Макарий засмеялся. За ним, скорее, был Петербург и гатчинское небо, а на хуторе он чувствовал себя временным жильцом.
- Ты будешь летать, а я буду курчат выращивать, - сказал Виктор.
Макарий переоделся в белый костюм и стал похож, как заметил младший, на сыщика Пинкертона.
- Тебя подранили бандюги! - крикнул он и куда-то побежал, притащив через полминуты штуцер. - Сдавайся!
Макарий выставил вперед указательный палец и сказал:
- Кх! Все. Вы убиты.
- Кх! - тоже произнес Виктор. - Это вы убиты. Донцов не возьмешь.
За обедом было очень заметно различие между стариками и Анной Дионисовной. Но между ними, как переправа, располагались Витюха во всем казацком, Александр Родионович в серой толстовке и Макарий, почти петербуржец.
- Ох, вы як цыгане! - оценила их вид Павла.
Александр Радионович засмеялся и налил себе горькой настойки. Стекло стукнуло о стекло.
- Хочешь? - спросил он у Макария.
Анна Дионисовна вскинула голову, недоуменно глядя на мужа.
- Ничего, ничего! - буркнул он. Его лоб и щеки сморщились, а красные прожилки, полукругом охватывающие скулы, стали заметнее.

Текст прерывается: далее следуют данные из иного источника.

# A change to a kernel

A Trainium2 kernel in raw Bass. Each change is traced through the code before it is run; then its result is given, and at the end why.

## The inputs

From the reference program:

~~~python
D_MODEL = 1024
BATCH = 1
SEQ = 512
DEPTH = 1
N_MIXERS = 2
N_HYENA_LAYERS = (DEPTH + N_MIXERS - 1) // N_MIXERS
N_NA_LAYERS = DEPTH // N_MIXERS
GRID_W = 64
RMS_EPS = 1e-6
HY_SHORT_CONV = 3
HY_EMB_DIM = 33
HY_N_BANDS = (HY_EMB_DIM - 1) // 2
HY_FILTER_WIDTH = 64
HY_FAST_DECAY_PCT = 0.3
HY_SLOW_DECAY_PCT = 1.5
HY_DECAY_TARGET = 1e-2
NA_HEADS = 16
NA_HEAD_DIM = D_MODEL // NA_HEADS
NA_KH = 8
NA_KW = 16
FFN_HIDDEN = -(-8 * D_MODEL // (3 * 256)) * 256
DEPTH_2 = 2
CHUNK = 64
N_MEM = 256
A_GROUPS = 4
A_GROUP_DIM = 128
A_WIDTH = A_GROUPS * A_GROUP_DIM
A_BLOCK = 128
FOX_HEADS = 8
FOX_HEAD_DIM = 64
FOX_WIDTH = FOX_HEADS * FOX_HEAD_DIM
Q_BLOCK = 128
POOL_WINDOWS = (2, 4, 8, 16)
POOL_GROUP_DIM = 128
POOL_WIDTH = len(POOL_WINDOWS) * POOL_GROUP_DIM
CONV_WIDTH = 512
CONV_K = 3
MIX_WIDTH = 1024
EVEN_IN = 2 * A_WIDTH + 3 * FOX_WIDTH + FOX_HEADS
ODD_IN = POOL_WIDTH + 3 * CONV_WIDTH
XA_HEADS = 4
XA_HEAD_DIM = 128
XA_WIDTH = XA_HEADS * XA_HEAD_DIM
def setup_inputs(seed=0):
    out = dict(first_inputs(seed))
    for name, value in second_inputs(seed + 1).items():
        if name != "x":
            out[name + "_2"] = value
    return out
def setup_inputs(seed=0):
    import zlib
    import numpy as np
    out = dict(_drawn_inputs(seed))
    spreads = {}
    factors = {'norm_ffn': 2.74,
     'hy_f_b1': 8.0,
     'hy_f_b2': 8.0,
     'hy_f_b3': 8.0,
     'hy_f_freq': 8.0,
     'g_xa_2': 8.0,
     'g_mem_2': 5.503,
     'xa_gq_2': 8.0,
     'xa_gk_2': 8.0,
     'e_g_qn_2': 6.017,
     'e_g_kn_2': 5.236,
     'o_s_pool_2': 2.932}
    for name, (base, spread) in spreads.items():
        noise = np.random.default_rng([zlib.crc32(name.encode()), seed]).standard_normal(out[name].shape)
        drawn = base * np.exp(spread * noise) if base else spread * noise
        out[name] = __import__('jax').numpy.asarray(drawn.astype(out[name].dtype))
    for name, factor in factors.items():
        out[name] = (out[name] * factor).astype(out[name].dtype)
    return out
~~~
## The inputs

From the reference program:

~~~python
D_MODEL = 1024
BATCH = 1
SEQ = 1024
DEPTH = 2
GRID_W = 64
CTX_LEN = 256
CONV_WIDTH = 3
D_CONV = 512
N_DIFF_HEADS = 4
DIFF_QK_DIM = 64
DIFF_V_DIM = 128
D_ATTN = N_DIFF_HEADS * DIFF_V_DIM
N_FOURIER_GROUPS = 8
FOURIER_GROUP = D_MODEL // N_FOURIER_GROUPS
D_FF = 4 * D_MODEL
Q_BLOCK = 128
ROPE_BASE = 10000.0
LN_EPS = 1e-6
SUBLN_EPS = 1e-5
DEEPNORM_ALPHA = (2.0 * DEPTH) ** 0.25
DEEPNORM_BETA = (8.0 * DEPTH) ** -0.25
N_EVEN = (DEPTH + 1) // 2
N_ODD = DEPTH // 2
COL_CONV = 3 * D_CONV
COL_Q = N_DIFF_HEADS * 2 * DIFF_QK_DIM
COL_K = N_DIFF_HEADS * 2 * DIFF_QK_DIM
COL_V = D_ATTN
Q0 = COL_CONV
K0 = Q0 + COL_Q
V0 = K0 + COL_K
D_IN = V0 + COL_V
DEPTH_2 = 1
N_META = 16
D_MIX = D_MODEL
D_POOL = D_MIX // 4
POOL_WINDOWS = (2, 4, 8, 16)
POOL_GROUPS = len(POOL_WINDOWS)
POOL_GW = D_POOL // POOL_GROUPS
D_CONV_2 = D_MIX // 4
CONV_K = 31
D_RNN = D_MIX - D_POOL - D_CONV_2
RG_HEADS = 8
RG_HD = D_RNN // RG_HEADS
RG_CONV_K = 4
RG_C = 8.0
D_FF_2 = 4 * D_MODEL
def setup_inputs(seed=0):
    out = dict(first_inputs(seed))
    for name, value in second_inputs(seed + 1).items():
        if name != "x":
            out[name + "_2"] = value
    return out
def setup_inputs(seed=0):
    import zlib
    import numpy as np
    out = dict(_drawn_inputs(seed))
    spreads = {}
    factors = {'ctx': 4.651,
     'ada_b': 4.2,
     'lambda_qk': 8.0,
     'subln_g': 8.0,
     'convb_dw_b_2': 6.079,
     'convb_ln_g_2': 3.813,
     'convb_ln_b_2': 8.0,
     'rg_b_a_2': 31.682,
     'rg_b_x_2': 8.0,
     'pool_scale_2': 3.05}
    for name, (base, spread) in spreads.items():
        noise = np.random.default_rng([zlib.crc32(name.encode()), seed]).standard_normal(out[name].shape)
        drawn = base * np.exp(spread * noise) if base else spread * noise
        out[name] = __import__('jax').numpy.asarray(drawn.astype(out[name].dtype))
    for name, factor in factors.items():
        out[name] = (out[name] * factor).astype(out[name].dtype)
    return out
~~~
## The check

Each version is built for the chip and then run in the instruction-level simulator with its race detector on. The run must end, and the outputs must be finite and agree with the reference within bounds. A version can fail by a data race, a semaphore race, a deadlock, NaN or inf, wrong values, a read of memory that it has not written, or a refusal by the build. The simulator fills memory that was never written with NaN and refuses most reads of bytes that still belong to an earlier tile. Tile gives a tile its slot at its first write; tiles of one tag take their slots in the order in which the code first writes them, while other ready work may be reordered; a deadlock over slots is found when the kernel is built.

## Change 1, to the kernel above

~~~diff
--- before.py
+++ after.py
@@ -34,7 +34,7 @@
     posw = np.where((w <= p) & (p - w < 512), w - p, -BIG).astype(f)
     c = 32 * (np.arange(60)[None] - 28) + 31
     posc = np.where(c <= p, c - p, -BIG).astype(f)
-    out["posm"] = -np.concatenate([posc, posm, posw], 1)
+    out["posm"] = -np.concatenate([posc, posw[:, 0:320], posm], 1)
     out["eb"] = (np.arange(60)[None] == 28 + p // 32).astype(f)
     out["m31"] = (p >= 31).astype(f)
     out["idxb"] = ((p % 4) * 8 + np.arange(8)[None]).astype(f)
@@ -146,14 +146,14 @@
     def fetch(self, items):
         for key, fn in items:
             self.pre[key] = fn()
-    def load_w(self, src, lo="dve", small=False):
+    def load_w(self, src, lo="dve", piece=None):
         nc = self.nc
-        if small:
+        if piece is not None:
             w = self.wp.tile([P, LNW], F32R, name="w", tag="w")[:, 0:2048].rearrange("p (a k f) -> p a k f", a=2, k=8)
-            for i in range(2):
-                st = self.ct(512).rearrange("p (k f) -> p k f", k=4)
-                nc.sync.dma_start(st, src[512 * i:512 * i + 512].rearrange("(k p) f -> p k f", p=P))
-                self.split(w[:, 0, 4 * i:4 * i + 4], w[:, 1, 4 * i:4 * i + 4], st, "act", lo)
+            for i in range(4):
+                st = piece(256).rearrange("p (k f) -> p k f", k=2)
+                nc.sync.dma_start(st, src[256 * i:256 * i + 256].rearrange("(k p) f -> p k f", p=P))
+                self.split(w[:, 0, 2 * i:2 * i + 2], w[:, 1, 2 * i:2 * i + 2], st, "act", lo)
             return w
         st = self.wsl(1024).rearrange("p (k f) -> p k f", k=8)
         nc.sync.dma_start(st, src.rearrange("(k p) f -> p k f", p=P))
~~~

Макарий тоже налил настойки, хотя видел, что матери это не нравится. Но он уже был самостоятельным человеком.
- У меня предчувствие, - сказала Анна Дионисовна - Это добром не кончится.
Она не говорила, что Александр Родионович пьяница, ибо это было бы преувеличением.
Хведоровна шутя заметила:
- Какого еще добра тебе надо? Як паны в шелках! Бога не гневи.
Никаких напастей она не ждала. Семейство сейчас вокруг нее, все живы, харчей хватает.
Обе женщины, привыкшие противостоять друг другу, и теперь занимались тем же.
Анна Дионисовна предчувствовала что-то разрушительное: муж, с которым не было душевной близости, выпивал, дети уже отделились, приближалась пора угасания.
Однако на самом деле и старуха Хведоровна видела это, ничего страшного в том разрушительном еще не было, ведь все это она уже пережила и перемучила. Лишь две вещи должны существовать вечно - земля и дети на земле. Остальное постоянно превращалось в полынь, катран или кусты барбариса. Поэтому Хведоровна смотрела на "дворянку" словно с небес и не понимала ее малых горестей.
- Я бы тож хотела! - потребовала Хведоровна, подняв маленький серебряный стаканчик. - Макарий, налей бабке, серденько мое.
Она медленно выцедила настойку, пожевала губами и подмигнула младшему внуку, настороженно наблюдавшему за ней.
Павла притащила кастрюлю, поставила ее перед Анной Дионисовной. Крышка была снята, и запахло несравненными запахами укропа, чабера, перца, чего-то кисло-сладкого. Анна Дионисовна брала из стопки тарелку, наполняла борщом. Полные руки, обнаженные ниже локтей, плавно плыли над столом.
Макарий отметил, что прежде она не позволила бы Павле принести борщ прямо в кастрюле, заставила бы взять фарфоровую миску. Что ж, с Павлой бороться трудно, за ней - Хведоровна.
Родион Герасимович перекрестился и взялся за ложку. Вслед за ним перекрестилась Хведоровна и Виктор, и потом старуха осуждающе поглядела на Макария. Однако он уже привык за эти дни к подобным взглядам и не поддавался.